We're given two positive integers of length $n$ in binary representation.
Design an algorithm which divides the numbers into ${n \over k}$ blocks of size $k=\lg n$ using FFT algorithm.
We can suppose that the multiplications that occur during recursive calls do not increase the length of the resulting numbers (not necessarily true in reality but can be supposed for the sake of the algorithm) therefore the multiplications can be performed in $\Theta(k^2)$ bit operations.
This is the solution of the algorithm I came across and I have some clarifications below:
1) Because we're given numbers in base $2$ then we can represent number $x$ such that $$x=2^0\cdot x_0+2^{k-1}\cdot x_1+...+2^{{kn \over k}-1}\cdot x_{{n \over k}-1}$$ where $x_i$ such that $i:0,1,2,..., {{n \over k}-1}$.
2) Now we can apply FFT (on ${2n \over k}$ roots of unity) to the vectors: $$z = \operatorname{FFT}(\{x_0,x_1,..., x_{{n \over k}-1}\})\cdot \operatorname{FFT}(\{y_0,y_1,..., y_{{n \over k}-1}\})$$ $z$ being the resulting vector.
3) We apply inverse FFT on $z$ and assign the result the vector $r$.

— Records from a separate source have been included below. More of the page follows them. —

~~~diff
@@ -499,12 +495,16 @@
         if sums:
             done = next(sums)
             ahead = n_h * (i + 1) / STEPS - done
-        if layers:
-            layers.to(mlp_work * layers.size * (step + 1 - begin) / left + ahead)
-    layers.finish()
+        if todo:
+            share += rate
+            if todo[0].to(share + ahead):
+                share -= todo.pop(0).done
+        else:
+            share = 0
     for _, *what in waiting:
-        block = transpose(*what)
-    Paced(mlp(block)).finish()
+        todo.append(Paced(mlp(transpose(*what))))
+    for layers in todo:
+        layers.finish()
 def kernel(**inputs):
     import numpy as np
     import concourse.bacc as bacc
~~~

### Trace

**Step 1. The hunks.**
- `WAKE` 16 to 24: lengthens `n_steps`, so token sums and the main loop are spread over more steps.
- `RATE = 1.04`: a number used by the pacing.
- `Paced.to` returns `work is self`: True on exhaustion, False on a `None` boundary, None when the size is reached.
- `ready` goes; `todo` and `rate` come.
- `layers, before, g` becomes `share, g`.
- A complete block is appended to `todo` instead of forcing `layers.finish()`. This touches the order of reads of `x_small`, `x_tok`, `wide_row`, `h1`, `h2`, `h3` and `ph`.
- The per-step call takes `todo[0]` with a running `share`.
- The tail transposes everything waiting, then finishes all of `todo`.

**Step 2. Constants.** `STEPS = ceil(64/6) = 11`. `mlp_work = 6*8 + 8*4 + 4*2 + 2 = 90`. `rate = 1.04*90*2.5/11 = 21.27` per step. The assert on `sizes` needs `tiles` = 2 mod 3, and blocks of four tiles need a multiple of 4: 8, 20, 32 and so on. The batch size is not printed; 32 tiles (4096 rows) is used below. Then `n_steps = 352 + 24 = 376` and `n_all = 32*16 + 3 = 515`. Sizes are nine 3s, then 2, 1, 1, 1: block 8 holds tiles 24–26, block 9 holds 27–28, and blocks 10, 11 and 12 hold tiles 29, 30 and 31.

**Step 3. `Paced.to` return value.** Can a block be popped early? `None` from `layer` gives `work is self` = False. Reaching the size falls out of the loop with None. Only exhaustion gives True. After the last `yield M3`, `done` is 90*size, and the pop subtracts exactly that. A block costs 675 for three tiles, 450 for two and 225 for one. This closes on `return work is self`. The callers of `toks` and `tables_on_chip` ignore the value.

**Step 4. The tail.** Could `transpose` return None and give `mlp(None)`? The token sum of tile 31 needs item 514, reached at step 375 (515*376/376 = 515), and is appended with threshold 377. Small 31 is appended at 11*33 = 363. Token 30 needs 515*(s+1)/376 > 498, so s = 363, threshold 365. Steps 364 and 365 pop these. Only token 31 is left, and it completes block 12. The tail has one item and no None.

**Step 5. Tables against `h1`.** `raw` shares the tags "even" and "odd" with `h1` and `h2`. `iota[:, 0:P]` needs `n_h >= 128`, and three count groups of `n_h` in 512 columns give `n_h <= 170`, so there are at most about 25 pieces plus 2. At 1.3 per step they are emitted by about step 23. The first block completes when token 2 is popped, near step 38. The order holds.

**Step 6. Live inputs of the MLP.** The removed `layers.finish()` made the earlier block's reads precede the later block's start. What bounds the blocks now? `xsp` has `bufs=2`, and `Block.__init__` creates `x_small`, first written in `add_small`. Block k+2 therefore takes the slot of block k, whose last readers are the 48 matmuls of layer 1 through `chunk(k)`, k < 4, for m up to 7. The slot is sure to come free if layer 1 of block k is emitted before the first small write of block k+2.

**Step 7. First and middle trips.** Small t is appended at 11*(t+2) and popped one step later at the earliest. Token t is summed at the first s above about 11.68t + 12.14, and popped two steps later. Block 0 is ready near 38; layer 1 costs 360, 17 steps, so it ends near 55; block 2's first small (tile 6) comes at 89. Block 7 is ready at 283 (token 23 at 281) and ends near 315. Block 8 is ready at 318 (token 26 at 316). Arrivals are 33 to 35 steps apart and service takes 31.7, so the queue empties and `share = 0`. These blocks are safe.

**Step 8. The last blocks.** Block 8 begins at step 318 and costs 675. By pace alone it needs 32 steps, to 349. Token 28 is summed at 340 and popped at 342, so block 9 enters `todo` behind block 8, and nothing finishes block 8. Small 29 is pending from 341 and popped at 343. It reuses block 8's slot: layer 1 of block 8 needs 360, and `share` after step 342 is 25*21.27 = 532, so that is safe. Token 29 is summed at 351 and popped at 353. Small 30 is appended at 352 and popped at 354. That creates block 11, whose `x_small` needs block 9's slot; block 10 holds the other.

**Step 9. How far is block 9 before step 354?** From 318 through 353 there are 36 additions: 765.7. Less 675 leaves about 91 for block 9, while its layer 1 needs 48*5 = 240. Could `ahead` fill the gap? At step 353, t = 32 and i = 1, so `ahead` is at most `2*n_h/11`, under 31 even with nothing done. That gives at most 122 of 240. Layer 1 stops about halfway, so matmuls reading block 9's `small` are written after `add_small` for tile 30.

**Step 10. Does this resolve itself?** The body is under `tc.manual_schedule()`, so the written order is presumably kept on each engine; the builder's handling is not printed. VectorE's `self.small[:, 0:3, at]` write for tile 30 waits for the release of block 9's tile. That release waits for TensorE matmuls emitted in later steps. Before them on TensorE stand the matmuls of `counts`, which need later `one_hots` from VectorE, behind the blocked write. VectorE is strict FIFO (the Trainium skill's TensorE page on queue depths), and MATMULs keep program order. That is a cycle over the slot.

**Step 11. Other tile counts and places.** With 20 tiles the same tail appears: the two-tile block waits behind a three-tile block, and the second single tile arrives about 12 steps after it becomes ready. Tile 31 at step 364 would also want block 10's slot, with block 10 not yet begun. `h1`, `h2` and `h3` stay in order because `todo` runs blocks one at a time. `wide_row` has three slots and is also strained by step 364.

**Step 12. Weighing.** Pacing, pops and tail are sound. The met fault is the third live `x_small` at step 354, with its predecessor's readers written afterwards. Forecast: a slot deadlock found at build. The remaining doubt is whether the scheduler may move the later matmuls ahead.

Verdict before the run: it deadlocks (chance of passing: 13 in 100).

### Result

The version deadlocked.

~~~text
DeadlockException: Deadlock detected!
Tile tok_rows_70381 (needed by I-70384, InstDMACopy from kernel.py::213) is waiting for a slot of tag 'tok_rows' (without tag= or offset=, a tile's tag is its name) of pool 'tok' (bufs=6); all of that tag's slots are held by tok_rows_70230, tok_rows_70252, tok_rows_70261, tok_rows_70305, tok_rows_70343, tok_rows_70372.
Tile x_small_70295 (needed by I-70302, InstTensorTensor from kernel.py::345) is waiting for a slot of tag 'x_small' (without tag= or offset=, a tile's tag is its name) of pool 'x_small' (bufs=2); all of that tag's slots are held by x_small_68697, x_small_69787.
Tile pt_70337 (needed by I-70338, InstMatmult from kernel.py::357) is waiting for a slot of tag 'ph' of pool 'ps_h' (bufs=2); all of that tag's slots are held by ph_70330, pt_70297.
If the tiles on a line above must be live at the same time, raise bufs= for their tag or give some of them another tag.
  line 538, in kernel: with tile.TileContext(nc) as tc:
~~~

4) The run time complexity of the steps 3 and 4 is $O\big({n \over k}\lg{n \over k}\big)$. Because the internal bit multiplications can be performed in $\Theta(k^2)$ then overall we have $O\big({k^2\cdot n \over k}\lg{n \over k}\big)$ = $O(nk(\lg n-\lg k))$
5) Lastly we need to do the sum in order to get the final result: $$ \sum_{i=0}^{{2n} \over k} r_i\cdot 2^i $$ We'll perform the summation recursively dividing the input in half each time.
6) Because there're in step 5 there're ${n \over k\cdot 2^i}$ pairs and the size of each pair is $k\cdot 2^i$, the run time complexity of step 5 is: $$ \sum_{i=0}^{\lg{n \over k}} k\cdot 2^i\cdot {n \over k\cdot 2^i}=\sum_{i=0}^{\lg{n \over k}} n=O(n(\lg n-\lg k)) $$ 7) total run time complexity is $$O(n(\lg n-\lg k)+nk(\lg n-\lg k))=O(n\lg n(\lg n-\lg\lg n))$$
Clarifications:
step 1): why are the coefficients $2^0, 2^{k-1}, ..., 2^{{kn \over k}-1}$ and not $2^0, 2^1, 2^2,..., 2^{{n \over k}-1}$?
step 6): I don't understand how we get to the first summation.
step 7) I didn't understand the transition completely.